REKOMENDACJE NA PAŹDZIERNIK I KOLEJNE MIESIĄCE

WYSTAWY

Wystawy czasowe

Radom

W tym roku Mazowieckie Centrum Sztuki Współczesnej "Elektrownia" w Radomiu świętuje dwudziestolecie istnienia. Z tej okazji od 20 września 2025 r. można tam oglądać jubileuszową wystawę pt. "Reprezentacja. Z kolekcji Mazowieckiego Centrum Sztuki Współczesnej "Elektrownia" w Radomiu". Pokazano na niej kilkadziesiąt dzieł z liczących ponad tysiąc eksponatów zbiorów placówki. Tę kolekcję na ekspozycji reprezentują prace m.in. Agaty Agatowskiej, Mirosława Bałki, Krzysztofa M. Bednarskiego, Martyny Czech, Marty Deskur, Andrzeja Dłużniewskiego, Marka Kijewskiego, Natalii Lach-Lachowicz, Jadwigi Sawickiej, Leona Tarasewicza, Mariusza Tarkawiana, czy Rajmunda Ziemskiego ułożone w sześciu blokach tematycznych: Pejzaż industrialny, Rytuały, Nonkonformiści, Kobiety i o kobietach, Subiektywnie w obiektywie, Chaos i bezruch. Wystawa zakończy się 9 listopada 2025 r.

Milanówek

Kolejną doskonałą ekspozycję przygotowała Willa Waleria. Od 27 września 2025 r. można tam zobaczyć rzeźby Barbary Falender. Pokazane prace przedstawiają kobiety związane z muzyką. To m.in. wizerunki pianistki Marthy Argerich oraz Janiny Korolewicz-Waydowej - wybitnej śpiewaczki operowej i jednocześnie pierwszej kobiety na stanowisku dyrektora warszawskiej Opery. To również próba pokazania muzyki poprzez rzeźbę. Wystawa potrwa do 28 listopada 2025 r.

Kraków

28 września 2025 r. w Ogrodach Królewskich zakończyła się plenerowa wystawa rzeźb Magdaleny Abakanowicz, ale to wcale nie znaczy, że Wawel rozstaje się z twórczością tej artystki! Od 17 października 2025 r. jej monumentalne tkaniny będzie można oglądać na ekspozycji pt. "Magdalena Abakanowicz w Sali Senatorskiej". W komnatach Zamku Królewskiego na Wawelu zostaną zestawione z arrasami króla Zygmunta Augusta. To niecodzienne sąsiedztwo będzie można podziwiać do 18 stycznia 2026 r.

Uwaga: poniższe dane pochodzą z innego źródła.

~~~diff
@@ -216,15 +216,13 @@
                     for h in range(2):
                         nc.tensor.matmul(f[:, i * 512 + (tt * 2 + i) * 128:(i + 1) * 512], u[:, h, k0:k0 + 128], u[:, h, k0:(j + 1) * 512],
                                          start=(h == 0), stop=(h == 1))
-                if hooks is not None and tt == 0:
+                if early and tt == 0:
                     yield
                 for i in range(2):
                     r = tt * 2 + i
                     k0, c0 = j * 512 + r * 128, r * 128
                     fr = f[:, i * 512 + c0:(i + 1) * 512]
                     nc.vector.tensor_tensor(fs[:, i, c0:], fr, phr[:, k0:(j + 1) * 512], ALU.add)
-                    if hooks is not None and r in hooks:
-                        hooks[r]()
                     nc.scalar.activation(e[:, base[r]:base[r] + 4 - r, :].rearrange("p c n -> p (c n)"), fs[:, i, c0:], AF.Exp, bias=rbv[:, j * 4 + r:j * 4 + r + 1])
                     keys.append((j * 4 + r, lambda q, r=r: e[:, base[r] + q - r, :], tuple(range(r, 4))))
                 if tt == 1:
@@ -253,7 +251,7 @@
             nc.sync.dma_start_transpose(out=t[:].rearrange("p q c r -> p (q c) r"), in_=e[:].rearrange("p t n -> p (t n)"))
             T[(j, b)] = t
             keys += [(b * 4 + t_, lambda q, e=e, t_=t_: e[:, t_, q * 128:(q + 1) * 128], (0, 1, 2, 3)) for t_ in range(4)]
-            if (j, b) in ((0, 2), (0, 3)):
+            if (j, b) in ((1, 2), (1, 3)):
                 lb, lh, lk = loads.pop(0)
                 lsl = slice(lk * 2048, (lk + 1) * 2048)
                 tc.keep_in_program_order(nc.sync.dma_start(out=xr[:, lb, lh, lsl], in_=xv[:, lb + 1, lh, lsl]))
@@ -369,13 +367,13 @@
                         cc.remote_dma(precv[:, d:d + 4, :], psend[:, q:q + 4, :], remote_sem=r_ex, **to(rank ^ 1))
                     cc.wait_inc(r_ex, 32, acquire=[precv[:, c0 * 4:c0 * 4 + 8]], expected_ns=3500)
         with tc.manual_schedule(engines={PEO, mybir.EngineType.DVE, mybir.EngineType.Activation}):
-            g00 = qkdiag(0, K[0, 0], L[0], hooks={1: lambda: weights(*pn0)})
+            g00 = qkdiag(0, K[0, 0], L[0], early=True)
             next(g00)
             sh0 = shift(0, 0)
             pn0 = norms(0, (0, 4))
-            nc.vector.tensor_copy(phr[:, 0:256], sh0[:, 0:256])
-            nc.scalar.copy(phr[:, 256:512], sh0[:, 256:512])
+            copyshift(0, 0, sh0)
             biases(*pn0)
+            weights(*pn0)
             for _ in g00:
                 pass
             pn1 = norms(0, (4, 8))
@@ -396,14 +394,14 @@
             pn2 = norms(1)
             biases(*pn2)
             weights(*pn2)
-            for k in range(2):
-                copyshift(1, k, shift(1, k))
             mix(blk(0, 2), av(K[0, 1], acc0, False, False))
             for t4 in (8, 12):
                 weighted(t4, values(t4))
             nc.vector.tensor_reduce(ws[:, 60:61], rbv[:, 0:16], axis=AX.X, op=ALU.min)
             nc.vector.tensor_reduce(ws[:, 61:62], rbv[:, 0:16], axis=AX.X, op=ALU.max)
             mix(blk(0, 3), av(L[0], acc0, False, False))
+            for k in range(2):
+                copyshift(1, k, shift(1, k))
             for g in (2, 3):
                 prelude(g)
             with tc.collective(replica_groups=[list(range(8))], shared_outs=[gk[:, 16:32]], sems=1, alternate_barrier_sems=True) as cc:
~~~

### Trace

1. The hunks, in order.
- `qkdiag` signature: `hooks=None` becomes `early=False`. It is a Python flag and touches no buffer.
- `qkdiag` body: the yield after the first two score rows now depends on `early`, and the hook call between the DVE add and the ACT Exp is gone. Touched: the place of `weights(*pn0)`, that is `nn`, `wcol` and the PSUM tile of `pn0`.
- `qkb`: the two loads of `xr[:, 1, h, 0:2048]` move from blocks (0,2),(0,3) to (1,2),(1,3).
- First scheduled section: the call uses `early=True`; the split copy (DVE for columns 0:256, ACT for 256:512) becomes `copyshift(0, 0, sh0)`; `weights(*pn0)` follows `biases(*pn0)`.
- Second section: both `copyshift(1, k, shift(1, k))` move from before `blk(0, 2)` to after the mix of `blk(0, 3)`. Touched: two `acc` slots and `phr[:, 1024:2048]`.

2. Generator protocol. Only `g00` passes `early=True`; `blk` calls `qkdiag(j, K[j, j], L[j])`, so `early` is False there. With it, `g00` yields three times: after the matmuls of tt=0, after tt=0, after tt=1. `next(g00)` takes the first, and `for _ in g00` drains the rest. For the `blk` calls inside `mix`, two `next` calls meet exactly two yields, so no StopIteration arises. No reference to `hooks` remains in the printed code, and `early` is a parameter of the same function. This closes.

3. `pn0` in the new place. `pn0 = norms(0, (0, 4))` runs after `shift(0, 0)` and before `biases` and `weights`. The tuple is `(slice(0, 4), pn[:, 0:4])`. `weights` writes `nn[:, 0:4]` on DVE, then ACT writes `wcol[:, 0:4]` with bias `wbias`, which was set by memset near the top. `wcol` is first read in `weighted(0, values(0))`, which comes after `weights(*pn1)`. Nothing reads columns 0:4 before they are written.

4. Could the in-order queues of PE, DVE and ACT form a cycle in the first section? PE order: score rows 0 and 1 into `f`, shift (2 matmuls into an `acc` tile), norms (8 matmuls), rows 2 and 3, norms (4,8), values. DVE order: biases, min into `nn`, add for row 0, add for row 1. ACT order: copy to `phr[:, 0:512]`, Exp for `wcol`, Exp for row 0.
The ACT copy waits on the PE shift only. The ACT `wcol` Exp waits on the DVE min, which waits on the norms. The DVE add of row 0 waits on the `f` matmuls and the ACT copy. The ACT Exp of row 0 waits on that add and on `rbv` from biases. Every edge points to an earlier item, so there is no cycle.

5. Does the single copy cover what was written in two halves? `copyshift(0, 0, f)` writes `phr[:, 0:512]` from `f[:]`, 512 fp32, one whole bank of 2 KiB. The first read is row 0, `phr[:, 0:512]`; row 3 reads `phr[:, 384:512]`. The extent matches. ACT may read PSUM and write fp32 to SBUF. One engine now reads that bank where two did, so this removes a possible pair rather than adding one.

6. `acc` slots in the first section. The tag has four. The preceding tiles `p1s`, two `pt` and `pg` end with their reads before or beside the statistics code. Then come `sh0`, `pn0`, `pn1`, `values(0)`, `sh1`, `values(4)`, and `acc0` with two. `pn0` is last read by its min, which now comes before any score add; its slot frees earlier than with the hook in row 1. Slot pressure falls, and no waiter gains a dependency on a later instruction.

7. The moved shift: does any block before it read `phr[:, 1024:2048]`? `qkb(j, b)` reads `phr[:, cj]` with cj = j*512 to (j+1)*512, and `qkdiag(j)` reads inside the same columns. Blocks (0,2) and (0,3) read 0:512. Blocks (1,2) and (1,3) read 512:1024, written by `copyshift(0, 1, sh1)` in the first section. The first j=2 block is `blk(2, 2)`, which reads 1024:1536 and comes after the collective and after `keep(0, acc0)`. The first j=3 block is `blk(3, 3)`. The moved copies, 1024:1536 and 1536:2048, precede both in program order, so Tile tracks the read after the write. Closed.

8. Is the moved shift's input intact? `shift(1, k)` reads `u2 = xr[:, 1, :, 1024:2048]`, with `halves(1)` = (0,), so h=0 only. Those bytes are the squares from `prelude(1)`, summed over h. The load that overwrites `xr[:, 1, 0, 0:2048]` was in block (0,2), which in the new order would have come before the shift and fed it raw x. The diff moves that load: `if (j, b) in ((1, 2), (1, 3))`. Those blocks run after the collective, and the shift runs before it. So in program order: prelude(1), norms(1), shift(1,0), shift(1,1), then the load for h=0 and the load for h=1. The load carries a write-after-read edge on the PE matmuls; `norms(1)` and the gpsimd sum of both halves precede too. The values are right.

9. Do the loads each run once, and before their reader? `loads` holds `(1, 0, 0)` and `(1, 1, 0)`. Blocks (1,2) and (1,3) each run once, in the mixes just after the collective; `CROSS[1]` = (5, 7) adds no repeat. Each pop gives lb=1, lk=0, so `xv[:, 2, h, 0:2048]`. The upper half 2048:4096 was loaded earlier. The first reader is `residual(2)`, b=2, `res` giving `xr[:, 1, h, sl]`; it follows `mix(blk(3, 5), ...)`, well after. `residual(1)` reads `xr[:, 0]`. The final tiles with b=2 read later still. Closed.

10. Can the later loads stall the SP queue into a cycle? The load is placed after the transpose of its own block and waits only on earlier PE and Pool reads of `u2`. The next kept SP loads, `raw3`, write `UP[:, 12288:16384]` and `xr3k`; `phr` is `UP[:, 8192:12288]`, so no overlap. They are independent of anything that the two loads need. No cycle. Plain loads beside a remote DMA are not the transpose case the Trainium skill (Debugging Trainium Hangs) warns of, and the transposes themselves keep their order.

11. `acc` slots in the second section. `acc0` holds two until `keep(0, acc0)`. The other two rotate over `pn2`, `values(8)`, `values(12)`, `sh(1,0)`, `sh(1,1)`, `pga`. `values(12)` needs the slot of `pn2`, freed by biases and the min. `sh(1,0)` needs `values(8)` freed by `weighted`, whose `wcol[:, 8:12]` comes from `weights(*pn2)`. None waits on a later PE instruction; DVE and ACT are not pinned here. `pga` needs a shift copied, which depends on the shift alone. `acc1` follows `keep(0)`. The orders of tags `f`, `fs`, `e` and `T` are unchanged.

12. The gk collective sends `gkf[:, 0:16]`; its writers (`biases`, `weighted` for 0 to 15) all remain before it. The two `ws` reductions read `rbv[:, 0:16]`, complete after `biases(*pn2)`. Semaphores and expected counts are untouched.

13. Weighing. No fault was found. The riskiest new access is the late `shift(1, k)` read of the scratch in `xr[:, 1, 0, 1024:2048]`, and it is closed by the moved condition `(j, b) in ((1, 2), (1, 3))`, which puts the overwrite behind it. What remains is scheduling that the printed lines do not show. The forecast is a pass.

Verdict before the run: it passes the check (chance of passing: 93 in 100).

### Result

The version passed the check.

Natomiast Muzeum Narodowe w Krakowie od 26 września 2025 r. zaprasza do Kamienicy Szołayskich na ekspozycję pt. ""Moda Polska" w kolekcji Muzeum Narodowego w Krakowie", która przybliża postaci projektantów mody od końca lat 60-tych po lata 90-te XX w. oraz wykreowane przez nich ubiory, w tym płaszcze, suknie balowe i wizytowe, suknie ślubne, czy stroje plażowe. To zaledwie wycinek i pierwsza odsłona bogatej kolekcji mody tego znakomitego przedsiębiorstwa zgromadzonej przez ostatnie lata w Muzeum Narodowym w Krakowie. 

Gliwice

19 września 2025 r. w Muzeum w Gliwicach (Willa Caro) rozpoczęła się ekspozycja pt. "W stronę ducha i mitu. Malczewski w Gliwicach". Zaprezentowano na niej najważniejsze wątki w malarstwie Jacka Malczewskiego - inspiracje romantyzmem, wątki z podań i legend, autoportrety, czy portrety bliskich. Wystawę można zwiedzać do 22 lutego 2026 r.

Nowe wystawy stałe

Łódź

Prawdziwą gratkę dla wielbicieli sztuki nowoczesnej szykuje Muzeum Sztuki w Łodzi. Na 17 października 2025 r. zaplanowano otwarcie nowej wystawy stałej kolekcji tego muzeum w galerii ms². Będzie nosić tytuł "Sposoby widzenia". Jestem tej ekspozycji niezwykle ciekawa, bo bardzo podobała mi się w poprzednim wydaniu, przed zamknięciem.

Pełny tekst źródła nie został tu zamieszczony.